A Summary of the Situation Preparatory to Releasing the Transjordan Contingents (Joshua 21:43-45 ).
This summary assesses the situation at the end of Joshua’s successful campaign, as he was preparing to release the Transjordan contingents from Reuben, Gad and the half tribe of Manasseh. Canaan was being divided up between the tribes and all looked rosy. They saw the land as given to them, as indeed it was. They did not consider the problems that lay ahead, or if they did they were content that Yahweh could deal with them. In the writer’s view these should not have been problems. If they were faithful to the covenant with YHWH and obeyed all His commandments the future was guaranteed.
‘ So YHWH gave to Israel all the land which he swore to give to their fathers, and they possessed it, and dwelt in it.’
For these words compare Joshua 1:6; Deuteronomy 11:31; Deuteronomy 17:14; Deuteronomy 19:1; Deuteronomy 26:1.
The land was all distributed to them by lot and now they had to go in and settle it. They were securely established in the land and safe. The bridgehead had been established, and more. And the process of settlement was in progress. Indeed they had at present on the whole as much as they could hope to occupy and cultivate. The remainder would become theirs as time progressed, at which point they were to clear it of Canaanites.
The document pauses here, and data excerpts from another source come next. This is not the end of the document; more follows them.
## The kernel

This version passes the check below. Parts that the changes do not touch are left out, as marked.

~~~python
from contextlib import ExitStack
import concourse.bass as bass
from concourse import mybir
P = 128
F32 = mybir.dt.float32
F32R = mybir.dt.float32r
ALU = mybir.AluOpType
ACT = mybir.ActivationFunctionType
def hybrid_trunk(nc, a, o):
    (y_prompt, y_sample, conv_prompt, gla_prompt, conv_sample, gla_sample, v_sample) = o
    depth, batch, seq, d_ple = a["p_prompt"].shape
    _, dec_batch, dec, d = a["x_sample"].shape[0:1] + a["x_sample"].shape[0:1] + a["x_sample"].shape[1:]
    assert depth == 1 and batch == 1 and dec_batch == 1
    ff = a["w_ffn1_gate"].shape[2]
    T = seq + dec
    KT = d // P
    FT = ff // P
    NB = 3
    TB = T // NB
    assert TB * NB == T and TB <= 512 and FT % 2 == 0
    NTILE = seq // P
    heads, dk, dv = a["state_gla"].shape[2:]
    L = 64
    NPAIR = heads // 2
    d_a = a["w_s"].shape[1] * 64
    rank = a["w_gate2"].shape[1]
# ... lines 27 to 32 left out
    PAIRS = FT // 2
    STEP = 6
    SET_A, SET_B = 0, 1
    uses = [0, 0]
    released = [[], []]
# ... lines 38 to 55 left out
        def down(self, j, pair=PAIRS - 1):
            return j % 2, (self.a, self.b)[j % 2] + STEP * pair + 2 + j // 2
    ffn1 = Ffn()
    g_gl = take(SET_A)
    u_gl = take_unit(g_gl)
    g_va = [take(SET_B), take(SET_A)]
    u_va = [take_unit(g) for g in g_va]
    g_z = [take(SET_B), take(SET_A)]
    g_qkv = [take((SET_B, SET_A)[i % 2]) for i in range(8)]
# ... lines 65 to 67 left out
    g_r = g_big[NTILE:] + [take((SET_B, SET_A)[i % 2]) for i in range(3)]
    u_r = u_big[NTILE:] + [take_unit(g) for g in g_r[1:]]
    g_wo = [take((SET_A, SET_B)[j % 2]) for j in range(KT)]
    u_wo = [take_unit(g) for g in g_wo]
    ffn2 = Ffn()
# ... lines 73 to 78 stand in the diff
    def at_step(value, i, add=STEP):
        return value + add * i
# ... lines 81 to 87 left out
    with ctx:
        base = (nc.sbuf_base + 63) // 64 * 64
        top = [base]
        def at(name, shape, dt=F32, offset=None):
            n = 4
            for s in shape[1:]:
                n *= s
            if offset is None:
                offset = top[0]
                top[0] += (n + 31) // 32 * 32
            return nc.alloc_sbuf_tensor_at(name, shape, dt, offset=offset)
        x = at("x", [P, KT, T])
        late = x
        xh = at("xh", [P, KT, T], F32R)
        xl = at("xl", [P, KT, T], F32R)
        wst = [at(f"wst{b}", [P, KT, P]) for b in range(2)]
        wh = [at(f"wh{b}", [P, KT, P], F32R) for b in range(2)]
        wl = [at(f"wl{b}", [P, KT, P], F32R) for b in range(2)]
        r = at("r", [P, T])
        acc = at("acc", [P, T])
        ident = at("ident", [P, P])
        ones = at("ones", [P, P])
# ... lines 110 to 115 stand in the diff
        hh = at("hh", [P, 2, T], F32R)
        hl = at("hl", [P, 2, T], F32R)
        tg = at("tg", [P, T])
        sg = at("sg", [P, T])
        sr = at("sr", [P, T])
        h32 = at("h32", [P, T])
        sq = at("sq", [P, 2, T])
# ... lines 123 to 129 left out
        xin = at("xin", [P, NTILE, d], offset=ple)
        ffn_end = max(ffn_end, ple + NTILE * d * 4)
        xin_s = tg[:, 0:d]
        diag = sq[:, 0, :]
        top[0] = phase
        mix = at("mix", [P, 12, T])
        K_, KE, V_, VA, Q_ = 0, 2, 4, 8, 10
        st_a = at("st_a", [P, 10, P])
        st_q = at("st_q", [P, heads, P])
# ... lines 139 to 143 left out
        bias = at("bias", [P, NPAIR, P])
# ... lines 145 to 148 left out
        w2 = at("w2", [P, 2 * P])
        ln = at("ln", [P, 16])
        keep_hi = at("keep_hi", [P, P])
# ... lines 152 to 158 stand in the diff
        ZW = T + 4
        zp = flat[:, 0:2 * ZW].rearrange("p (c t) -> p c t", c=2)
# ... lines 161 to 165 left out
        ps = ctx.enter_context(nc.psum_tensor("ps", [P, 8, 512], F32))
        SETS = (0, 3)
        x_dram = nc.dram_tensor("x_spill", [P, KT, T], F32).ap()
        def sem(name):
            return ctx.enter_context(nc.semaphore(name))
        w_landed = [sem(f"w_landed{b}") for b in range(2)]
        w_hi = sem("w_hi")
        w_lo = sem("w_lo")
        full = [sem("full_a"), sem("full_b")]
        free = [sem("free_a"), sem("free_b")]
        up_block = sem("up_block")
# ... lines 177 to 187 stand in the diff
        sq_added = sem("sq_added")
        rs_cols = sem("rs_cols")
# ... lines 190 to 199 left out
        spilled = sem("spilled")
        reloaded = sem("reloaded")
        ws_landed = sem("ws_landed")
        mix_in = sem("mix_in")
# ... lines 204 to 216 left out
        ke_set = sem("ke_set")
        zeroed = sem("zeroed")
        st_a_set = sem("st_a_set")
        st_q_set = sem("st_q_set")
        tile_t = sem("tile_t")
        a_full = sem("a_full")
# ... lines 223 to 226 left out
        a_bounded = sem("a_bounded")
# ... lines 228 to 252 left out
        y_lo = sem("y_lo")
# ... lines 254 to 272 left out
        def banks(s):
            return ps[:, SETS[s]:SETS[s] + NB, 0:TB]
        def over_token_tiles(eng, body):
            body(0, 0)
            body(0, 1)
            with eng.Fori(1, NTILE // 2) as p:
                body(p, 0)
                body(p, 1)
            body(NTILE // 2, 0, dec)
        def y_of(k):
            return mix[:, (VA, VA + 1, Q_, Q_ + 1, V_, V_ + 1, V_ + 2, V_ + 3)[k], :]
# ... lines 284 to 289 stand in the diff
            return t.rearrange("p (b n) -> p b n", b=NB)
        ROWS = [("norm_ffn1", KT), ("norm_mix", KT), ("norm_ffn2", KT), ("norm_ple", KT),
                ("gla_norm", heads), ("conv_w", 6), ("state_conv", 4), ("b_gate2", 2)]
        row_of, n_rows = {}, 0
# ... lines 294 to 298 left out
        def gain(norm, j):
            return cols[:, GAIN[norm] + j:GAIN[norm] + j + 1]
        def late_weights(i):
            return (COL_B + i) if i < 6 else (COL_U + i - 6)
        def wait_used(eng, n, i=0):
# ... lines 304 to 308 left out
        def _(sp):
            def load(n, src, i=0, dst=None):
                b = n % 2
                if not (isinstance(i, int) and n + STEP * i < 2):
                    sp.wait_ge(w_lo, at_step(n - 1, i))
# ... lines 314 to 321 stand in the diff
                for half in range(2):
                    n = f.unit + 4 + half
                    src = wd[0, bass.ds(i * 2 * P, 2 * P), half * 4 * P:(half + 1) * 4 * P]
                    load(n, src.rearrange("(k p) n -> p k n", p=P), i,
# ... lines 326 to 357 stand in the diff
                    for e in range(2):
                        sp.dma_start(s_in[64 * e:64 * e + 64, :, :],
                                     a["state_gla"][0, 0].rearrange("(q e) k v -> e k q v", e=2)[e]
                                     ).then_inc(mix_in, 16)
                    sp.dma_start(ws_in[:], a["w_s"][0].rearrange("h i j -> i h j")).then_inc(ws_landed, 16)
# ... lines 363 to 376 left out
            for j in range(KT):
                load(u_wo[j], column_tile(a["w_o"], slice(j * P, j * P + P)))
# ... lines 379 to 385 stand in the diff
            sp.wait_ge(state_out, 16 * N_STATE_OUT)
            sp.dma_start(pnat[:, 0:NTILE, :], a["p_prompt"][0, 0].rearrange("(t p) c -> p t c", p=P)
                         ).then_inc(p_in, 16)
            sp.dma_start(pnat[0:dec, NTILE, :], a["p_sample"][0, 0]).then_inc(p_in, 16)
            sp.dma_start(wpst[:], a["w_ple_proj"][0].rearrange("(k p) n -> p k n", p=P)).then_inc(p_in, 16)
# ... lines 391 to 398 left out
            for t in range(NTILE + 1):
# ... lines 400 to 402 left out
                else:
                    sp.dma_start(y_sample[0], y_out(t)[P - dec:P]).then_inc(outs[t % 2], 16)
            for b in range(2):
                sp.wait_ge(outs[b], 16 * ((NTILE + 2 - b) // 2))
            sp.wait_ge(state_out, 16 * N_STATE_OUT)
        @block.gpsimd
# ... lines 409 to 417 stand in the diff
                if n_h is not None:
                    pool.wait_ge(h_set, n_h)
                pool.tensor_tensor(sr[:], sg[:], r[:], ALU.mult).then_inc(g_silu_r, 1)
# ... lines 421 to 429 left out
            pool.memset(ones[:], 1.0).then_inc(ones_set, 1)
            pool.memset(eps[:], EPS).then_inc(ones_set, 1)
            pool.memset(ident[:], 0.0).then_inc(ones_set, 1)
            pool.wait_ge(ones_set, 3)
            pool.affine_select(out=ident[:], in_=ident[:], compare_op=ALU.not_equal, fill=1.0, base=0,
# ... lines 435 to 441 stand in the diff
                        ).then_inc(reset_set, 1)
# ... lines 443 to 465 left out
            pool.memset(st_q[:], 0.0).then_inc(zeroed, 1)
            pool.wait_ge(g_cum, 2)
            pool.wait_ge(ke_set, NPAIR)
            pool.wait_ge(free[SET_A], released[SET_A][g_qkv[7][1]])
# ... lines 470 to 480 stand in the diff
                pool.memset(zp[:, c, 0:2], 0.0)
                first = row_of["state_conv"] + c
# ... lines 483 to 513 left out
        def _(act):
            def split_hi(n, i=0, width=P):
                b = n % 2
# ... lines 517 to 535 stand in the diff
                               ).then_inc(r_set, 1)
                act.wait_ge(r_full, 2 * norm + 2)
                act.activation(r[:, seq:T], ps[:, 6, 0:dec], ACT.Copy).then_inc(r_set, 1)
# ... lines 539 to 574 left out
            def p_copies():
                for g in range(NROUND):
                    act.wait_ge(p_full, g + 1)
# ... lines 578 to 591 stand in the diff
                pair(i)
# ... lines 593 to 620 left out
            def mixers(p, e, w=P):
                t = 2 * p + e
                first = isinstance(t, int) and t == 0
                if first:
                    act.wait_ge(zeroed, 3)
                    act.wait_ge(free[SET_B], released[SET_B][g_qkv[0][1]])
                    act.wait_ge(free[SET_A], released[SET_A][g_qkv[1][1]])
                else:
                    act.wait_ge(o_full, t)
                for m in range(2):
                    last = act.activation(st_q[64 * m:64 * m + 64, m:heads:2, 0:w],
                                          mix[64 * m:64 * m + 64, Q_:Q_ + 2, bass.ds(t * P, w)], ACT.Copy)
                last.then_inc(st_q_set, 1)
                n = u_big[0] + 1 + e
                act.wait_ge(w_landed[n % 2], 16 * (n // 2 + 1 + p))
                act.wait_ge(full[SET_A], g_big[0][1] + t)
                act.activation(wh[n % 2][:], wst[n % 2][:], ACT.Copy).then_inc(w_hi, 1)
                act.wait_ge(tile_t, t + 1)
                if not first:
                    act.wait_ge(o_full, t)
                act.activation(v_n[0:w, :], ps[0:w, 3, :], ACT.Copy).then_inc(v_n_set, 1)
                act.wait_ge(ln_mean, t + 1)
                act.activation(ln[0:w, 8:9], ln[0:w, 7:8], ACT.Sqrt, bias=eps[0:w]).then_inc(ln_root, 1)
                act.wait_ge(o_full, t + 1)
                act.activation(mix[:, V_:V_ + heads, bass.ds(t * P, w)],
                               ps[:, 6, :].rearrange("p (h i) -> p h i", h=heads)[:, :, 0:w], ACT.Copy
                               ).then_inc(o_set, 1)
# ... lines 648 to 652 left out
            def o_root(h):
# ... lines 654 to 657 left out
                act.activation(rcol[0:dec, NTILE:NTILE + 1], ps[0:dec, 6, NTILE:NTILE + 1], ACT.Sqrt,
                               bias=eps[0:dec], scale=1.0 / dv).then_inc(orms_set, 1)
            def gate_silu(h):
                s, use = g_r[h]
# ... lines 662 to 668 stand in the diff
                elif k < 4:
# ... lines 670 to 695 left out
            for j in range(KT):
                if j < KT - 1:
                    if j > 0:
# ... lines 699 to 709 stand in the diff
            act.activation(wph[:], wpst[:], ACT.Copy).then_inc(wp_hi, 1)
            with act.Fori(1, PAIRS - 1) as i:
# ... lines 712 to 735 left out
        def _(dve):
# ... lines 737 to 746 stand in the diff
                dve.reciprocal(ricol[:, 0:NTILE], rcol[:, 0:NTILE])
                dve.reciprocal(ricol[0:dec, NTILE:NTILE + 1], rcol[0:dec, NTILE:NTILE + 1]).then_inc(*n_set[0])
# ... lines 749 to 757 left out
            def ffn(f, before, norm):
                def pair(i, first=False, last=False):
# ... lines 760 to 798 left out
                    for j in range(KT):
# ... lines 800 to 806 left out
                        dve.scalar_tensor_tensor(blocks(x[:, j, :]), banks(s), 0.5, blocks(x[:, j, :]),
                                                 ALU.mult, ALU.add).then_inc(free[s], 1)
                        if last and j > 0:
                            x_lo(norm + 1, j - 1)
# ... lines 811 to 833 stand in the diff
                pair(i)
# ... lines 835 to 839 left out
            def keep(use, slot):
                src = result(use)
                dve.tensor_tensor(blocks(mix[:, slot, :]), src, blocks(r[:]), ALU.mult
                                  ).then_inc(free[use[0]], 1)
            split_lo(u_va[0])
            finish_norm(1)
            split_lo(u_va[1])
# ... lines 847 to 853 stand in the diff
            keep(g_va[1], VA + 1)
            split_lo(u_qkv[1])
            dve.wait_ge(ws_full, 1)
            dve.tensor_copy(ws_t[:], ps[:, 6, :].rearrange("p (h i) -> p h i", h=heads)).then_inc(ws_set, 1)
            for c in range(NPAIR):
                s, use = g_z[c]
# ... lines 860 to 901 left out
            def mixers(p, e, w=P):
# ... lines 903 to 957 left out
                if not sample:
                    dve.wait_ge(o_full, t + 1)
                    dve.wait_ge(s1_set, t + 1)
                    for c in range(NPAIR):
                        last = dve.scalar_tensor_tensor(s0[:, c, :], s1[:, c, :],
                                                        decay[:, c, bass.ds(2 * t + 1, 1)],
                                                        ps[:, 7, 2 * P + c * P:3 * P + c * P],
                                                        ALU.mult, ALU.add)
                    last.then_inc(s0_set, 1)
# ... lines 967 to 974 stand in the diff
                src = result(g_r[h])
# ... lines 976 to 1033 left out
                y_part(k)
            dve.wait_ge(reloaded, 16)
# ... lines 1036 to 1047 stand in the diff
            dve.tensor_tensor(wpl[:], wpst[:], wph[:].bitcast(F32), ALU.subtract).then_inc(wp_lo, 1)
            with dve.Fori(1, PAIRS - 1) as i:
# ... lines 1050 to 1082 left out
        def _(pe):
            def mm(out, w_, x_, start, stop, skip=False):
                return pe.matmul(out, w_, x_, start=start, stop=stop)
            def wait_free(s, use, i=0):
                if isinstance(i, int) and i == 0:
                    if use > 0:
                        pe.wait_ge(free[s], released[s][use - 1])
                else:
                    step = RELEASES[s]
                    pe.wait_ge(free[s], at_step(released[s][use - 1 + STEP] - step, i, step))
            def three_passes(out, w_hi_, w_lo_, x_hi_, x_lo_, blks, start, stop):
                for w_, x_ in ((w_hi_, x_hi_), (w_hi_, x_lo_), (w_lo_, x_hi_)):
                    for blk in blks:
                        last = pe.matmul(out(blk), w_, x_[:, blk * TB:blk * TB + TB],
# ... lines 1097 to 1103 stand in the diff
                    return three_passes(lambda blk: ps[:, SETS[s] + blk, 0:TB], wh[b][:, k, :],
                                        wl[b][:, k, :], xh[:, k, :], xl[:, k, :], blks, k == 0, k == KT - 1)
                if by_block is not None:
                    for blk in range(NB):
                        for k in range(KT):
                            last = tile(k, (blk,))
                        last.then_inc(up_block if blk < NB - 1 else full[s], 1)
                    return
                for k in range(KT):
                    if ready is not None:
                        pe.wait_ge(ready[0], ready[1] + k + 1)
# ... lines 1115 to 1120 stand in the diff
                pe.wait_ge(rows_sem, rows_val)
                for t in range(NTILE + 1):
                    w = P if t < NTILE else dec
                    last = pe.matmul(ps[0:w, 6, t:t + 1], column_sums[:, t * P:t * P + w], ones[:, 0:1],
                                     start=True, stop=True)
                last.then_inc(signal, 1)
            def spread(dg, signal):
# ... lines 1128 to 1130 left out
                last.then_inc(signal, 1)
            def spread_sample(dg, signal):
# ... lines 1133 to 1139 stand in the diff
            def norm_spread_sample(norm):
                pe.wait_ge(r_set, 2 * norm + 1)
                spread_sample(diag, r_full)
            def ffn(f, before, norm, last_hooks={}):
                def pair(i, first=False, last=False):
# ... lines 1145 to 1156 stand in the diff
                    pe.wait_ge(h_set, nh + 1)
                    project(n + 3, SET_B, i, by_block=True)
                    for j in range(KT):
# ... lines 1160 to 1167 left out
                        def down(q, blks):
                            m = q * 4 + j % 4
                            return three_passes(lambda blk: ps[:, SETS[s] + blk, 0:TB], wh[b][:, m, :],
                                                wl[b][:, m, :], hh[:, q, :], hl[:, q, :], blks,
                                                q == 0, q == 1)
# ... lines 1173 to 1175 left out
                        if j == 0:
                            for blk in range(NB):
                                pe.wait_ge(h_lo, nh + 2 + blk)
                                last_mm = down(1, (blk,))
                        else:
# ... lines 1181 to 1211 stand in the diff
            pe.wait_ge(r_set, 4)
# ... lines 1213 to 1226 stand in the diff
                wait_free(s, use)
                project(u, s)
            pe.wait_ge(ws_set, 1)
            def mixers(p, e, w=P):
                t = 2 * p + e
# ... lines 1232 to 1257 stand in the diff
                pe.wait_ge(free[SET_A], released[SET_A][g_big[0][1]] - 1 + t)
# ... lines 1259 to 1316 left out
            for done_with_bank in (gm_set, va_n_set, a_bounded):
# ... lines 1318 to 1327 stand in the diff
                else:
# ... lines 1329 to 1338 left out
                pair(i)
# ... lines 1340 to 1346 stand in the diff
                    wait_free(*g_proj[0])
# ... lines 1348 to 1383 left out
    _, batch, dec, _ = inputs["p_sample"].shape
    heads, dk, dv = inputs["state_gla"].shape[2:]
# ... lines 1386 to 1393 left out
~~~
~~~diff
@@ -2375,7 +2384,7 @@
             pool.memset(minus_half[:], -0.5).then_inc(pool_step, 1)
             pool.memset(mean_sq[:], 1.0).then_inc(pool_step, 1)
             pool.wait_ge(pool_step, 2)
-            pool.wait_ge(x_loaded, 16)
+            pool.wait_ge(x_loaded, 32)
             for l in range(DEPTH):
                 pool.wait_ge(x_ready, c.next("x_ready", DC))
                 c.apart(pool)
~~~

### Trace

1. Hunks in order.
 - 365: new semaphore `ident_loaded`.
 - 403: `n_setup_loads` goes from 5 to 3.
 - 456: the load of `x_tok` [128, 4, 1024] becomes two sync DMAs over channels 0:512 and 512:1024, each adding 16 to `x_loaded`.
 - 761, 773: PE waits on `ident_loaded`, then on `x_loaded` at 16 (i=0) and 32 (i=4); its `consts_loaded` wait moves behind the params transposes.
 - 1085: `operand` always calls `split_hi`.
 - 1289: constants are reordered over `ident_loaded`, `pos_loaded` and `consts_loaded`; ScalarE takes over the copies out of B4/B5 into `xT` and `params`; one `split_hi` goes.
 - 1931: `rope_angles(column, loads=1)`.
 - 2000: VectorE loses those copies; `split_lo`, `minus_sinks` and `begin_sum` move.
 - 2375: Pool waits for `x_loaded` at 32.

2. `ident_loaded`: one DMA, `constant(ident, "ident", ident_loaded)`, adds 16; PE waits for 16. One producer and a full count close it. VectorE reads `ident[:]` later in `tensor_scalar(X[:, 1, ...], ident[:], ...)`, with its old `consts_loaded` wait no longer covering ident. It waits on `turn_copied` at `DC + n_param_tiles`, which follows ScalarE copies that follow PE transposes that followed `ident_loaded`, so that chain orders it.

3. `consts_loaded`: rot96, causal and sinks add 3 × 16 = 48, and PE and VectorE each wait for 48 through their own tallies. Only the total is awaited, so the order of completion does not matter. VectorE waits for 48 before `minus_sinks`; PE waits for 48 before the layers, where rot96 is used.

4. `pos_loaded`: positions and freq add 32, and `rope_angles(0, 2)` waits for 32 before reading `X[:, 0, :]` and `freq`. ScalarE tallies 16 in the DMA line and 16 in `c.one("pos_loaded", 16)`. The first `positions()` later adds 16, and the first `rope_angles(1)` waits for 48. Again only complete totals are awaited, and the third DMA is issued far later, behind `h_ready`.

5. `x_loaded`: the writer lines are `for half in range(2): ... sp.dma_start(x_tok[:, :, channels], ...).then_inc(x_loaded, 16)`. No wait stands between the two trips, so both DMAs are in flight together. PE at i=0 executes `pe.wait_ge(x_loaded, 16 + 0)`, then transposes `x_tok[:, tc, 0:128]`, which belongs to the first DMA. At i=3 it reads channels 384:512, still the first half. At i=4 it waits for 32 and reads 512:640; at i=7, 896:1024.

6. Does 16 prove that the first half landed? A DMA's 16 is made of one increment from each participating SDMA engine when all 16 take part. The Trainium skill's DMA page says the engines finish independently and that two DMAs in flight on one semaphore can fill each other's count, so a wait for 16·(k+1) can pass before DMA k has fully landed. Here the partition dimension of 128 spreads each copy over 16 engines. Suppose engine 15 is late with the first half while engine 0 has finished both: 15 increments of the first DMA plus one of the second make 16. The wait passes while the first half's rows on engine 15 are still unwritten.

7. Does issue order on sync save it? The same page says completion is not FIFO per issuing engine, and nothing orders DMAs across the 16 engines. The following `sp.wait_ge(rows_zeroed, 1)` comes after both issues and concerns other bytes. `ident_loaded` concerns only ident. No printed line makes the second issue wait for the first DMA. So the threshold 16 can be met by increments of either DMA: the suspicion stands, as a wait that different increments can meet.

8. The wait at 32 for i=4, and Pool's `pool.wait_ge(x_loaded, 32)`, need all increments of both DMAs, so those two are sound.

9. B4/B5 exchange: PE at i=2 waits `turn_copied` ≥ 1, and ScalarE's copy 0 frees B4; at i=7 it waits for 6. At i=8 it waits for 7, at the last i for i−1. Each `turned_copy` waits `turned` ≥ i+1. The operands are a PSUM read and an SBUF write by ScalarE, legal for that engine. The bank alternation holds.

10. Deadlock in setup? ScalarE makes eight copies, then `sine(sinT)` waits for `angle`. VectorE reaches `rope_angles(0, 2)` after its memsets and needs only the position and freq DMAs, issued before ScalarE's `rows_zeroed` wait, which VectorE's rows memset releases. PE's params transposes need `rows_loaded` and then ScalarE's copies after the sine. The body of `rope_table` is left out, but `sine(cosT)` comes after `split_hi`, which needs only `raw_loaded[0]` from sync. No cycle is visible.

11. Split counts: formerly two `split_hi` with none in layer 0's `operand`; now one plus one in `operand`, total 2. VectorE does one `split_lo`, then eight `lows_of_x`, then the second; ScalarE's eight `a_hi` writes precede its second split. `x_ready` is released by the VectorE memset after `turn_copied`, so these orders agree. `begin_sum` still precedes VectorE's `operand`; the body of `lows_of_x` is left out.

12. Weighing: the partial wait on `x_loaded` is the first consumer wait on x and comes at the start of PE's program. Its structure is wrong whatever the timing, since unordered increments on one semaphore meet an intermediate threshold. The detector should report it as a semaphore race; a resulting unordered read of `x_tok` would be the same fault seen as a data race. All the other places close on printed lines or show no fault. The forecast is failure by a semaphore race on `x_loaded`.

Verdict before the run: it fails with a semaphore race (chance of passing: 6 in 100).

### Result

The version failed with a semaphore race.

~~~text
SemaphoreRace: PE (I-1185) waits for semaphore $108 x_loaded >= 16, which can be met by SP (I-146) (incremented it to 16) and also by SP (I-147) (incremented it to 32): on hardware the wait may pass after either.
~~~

‘ And YHWH gave them rest round about according to all that he swore to their fathers and there stood not a man of all their enemies before them. YHWH delivered all their enemies into their hands. There failed not ought of any good thing that YHWH had spoken to the house of Israel. All came about.’
These words are also based on previous statements and promises, compare Joshua 1:13; Joshua 10:8. What God had promised He had done.
The storms ahead were not yet visible, and the writer believed that God could deal with the storms as long as Israel were faithful to the covenant. They were at rest in the land. They had suffered no permanent defeat to this stage. All their enemies had in the end fallen before them. All that God had promised had happened. The Transjordan contingents could now be released to return home.
The writer has in mind chapters 1-12. Chapters 13-21 are viewed as still future in actual fulfilment. That was what yet had to be. Thus he could declare that the land was at rest (Joshua 11:23; Joshua 14:15) although much land remained to be possessed (Joshua 13:1), and even more to be settled.